• AVAILABLE DATA:
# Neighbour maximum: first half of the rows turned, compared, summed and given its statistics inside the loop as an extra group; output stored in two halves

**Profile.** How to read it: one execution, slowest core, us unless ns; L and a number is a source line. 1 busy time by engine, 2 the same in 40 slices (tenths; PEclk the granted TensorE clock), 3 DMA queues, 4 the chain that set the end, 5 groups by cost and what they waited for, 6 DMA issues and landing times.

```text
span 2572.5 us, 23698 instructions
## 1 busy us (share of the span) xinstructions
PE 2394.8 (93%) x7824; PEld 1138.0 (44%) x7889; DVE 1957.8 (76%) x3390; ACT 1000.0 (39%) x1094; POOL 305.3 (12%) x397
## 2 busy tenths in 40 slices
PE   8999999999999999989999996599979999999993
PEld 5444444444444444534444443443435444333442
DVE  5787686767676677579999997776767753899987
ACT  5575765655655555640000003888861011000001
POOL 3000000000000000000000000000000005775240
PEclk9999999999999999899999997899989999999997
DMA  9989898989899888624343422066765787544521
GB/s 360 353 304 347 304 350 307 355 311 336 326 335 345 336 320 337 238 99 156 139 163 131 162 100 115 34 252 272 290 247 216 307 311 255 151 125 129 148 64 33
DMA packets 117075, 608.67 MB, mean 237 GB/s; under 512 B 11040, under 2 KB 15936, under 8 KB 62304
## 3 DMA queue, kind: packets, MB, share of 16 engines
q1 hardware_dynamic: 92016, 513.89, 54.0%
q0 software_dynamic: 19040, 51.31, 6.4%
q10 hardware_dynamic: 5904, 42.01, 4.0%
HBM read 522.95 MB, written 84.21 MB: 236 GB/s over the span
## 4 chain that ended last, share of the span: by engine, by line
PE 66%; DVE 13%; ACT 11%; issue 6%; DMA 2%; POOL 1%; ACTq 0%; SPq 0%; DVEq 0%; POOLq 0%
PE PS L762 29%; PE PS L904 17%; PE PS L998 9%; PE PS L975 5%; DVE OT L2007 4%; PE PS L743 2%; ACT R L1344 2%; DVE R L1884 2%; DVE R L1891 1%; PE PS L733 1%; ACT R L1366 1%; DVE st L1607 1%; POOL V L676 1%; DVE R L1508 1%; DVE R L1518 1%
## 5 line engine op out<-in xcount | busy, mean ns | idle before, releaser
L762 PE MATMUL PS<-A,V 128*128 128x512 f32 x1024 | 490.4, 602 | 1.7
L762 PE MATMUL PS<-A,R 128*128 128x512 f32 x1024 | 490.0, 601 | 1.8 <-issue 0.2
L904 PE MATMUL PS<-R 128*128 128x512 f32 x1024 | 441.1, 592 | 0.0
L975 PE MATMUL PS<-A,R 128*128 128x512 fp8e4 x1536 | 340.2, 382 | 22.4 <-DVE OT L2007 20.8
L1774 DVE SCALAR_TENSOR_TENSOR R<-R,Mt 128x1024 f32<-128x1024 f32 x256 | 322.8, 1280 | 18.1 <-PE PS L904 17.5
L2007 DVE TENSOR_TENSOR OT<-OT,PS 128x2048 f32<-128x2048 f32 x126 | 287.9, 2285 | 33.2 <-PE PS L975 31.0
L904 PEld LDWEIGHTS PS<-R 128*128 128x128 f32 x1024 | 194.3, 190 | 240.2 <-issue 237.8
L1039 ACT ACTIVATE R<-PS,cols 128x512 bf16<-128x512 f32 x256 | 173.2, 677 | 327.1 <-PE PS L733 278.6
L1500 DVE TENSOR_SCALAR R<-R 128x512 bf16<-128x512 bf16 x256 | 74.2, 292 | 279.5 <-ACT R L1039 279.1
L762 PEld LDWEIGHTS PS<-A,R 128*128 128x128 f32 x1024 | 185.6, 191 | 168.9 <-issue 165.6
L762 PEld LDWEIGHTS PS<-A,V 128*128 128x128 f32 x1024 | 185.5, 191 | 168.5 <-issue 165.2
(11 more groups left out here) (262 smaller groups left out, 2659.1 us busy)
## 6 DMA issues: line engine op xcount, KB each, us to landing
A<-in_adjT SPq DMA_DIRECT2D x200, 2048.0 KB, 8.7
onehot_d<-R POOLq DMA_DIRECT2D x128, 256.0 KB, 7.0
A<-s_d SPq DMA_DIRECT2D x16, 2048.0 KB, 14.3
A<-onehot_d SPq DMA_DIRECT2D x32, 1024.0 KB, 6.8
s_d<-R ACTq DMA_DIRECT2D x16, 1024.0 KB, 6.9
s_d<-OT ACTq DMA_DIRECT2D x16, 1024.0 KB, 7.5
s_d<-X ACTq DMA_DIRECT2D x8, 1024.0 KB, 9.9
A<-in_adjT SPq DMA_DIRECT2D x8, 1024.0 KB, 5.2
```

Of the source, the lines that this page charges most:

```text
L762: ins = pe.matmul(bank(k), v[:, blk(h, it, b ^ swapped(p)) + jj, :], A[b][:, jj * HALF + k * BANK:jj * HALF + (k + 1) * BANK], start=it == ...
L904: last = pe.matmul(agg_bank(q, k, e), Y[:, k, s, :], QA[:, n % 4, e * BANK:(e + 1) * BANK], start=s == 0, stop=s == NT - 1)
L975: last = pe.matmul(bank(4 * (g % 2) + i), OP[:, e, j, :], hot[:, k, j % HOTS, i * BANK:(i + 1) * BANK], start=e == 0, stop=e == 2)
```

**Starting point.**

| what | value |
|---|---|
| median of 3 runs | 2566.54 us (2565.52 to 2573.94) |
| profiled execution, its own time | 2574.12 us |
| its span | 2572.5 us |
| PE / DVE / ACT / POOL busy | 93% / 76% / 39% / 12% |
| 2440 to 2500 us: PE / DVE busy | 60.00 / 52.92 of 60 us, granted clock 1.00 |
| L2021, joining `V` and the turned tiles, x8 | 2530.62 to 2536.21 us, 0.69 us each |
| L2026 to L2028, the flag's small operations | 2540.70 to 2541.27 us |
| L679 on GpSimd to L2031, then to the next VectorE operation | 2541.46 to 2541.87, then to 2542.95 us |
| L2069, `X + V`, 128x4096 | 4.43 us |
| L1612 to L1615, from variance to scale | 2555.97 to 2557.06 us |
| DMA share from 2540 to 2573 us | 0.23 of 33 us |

• THE PROBLEM:
None of the records may be omitted; each is to be printed exactly.

• REPLY TO THE TASK:
# Neighbour maximum: first half of the rows turned, compared, summed and given its statistics inside the loop as an extra group; output stored in two halves

**Profile.** How to read it: one execution, slowest core, us unless ns; L and a number is a source line. 1 busy time by engine, 2 the same in 40 slices (tenths; PEclk the granted TensorE clock), 3 DMA queues, 4 the chain that set the end, 5 groups by cost and what they waited for, 6 DMA issues and landing times.

```text
span 2572.5 us, 23698 instructions
## 1 busy us (share of the span) xinstructions
PE 2394.8 (93%) x7824; PEld 1138.0 (44%) x7889; DVE 1957.8 (76%) x3390; ACT 1000.0 (39%) x1094; POOL 305.3 (12%) x397
## 2 busy tenths in 40 slices
PE   8999999999999999989999996599979999999993
PEld 5444444444444444534444443443435444333442
DVE  5787686767676677579999997776767753899987
ACT  5575765655655555640000003888861011000001
POOL 3000000000000000000000000000000005775240
PEclk9999999999999999899999997899989999999997
DMA  9989898989899888624343422066765787544521
GB/s 360 353 304 347 304 350 307 355 311 336 326 335 345 336 320 337 238 99 156 139 163 131 162 100 115 34 252 272 290 247 216 307 311 255 151 125 129 148 64 33
DMA packets 117075, 608.67 MB, mean 237 GB/s; under 512 B 11040, under 2 KB 15936, under 8 KB 62304
## 3 DMA queue, kind: packets, MB, share of 16 engines
q1 hardware_dynamic: 92016, 513.89, 54.0%
q0 software_dynamic: 19040, 51.31, 6.4%
q10 hardware_dynamic: 5904, 42.01, 4.0%
HBM read 522.95 MB, written 84.21 MB: 236 GB/s over the span
## 4 chain that ended last, share of the span: by engine, by line
PE 66%; DVE 13%; ACT 11%; issue 6%; DMA 2%; POOL 1%; ACTq 0%; SPq 0%; DVEq 0%; POOLq 0%
PE PS L762 29%; PE PS L904 17%; PE PS L998 9%; PE PS L975 5%; DVE OT L2007 4%; PE PS L743 2%; ACT R L1344 2%; DVE R L1884 2%; DVE R L1891 1%; PE PS L733 1%; ACT R L1366 1%; DVE st L1607 1%; POOL V L676 1%; DVE R L1508 1%; DVE R L1518 1%
## 5 line engine op out<-in xcount | busy, mean ns | idle before, releaser
L762 PE MATMUL PS<-A,V 128*128 128x512 f32 x1024 | 490.4, 602 | 1.7
L762 PE MATMUL PS<-A,R 128*128 128x512 f32 x1024 | 490.0, 601 | 1.8 <-issue 0.2
L904 PE MATMUL PS<-R 128*128 128x512 f32 x1024 | 441.1, 592 | 0.0
L975 PE MATMUL PS<-A,R 128*128 128x512 fp8e4 x1536 | 340.2, 382 | 22.4 <-DVE OT L2007 20.8
L1774 DVE SCALAR_TENSOR_TENSOR R<-R,Mt 128x1024 f32<-128x1024 f32 x256 | 322.8, 1280 | 18.1 <-PE PS L904 17.5
L2007 DVE TENSOR_TENSOR OT<-OT,PS 128x2048 f32<-128x2048 f32 x126 | 287.9, 2285 | 33.2 <-PE PS L975 31.0
L904 PEld LDWEIGHTS PS<-R 128*128 128x128 f32 x1024 | 194.3, 190 | 240.2 <-issue 237.8
L1039 ACT ACTIVATE R<-PS,cols 128x512 bf16<-128x512 f32 x256 | 173.2, 677 | 327.1 <-PE PS L733 278.6
L1500 DVE TENSOR_SCALAR R<-R 128x512 bf16<-128x512 bf16 x256 | 74.2, 292 | 279.5 <-ACT R L1039 279.1
L762 PEld LDWEIGHTS PS<-A,R 128*128 128x128 f32 x1024 | 185.6, 191 | 168.9 <-issue 165.6
L762 PEld LDWEIGHTS PS<-A,V 128*128 128x128 f32 x1024 | 185.5, 191 | 168.5 <-issue 165.2
(11 more groups left out here) (262 smaller groups left out, 2659.1 us busy)
## 6 DMA issues: line engine op xcount, KB each, us to landing
A<-in_adjT SPq DMA_DIRECT2D x200, 2048.0 KB, 8.7
onehot_d<-R POOLq DMA_DIRECT2D x128, 256.0 KB, 7.0
A<-s_d SPq DMA_DIRECT2D x16, 2048.0 KB, 14.3
A<-onehot_d SPq DMA_DIRECT2D x32, 1024.0 KB, 6.8
s_d<-R ACTq DMA_DIRECT2D x16, 1024.0 KB, 6.9
s_d<-OT ACTq DMA_DIRECT2D x16, 1024.0 KB, 7.5
s_d<-X ACTq DMA_DIRECT2D x8, 1024.0 KB, 9.9
A<-in_adjT SPq DMA_DIRECT2D x8, 1024.0 KB, 5.2
```

Of the source, the lines that this page charges most:

```text
L762: ins = pe.matmul(bank(k), v[:, blk(h, it, b ^ swapped(p)) + jj, :], A[b][:, jj * HALF + k * BANK:jj * HALF + (k + 1) * BANK], start=it == ...
L904: last = pe.matmul(agg_bank(q, k, e), Y[:, k, s, :], QA[:, n % 4, e * BANK:(e + 1) * BANK], start=s == 0, stop=s == NT - 1)
L975: last = pe.matmul(bank(4 * (g % 2) + i), OP[:, e, j, :], hot[:, k, j % HOTS, i * BANK:(i + 1) * BANK], start=e == 0, stop=e == 2)
```

**Starting point.**

| what | value |
|---|---|
| median of 3 runs | 2566.54 us (2565.52 to 2573.94) |
| profiled execution, its own time | 2574.12 us |
| its span | 2572.5 us |
| PE / DVE / ACT / POOL busy | 93% / 76% / 39% / 12% |
| 2440 to 2500 us: PE / DVE busy | 60.00 / 52.92 of 60 us, granted clock 1.00 |
| L2021, joining `V` and the turned tiles, x8 | 2530.62 to 2536.21 us, 0.69 us each |
| L2026 to L2028, the flag's small operations | 2540.70 to 2541.27 us |
| L679 on GpSimd to L2031, then to the next VectorE operation | 2541.46 to 2541.87, then to 2542.95 us |
| L2069, `X + V`, 128x4096 | 4.43 us |
| L1612 to L1615, from variance to scale | 2555.97 to 2557.06 us |
| DMA share from 2540 to 2573 us | 0.23 of 33 us |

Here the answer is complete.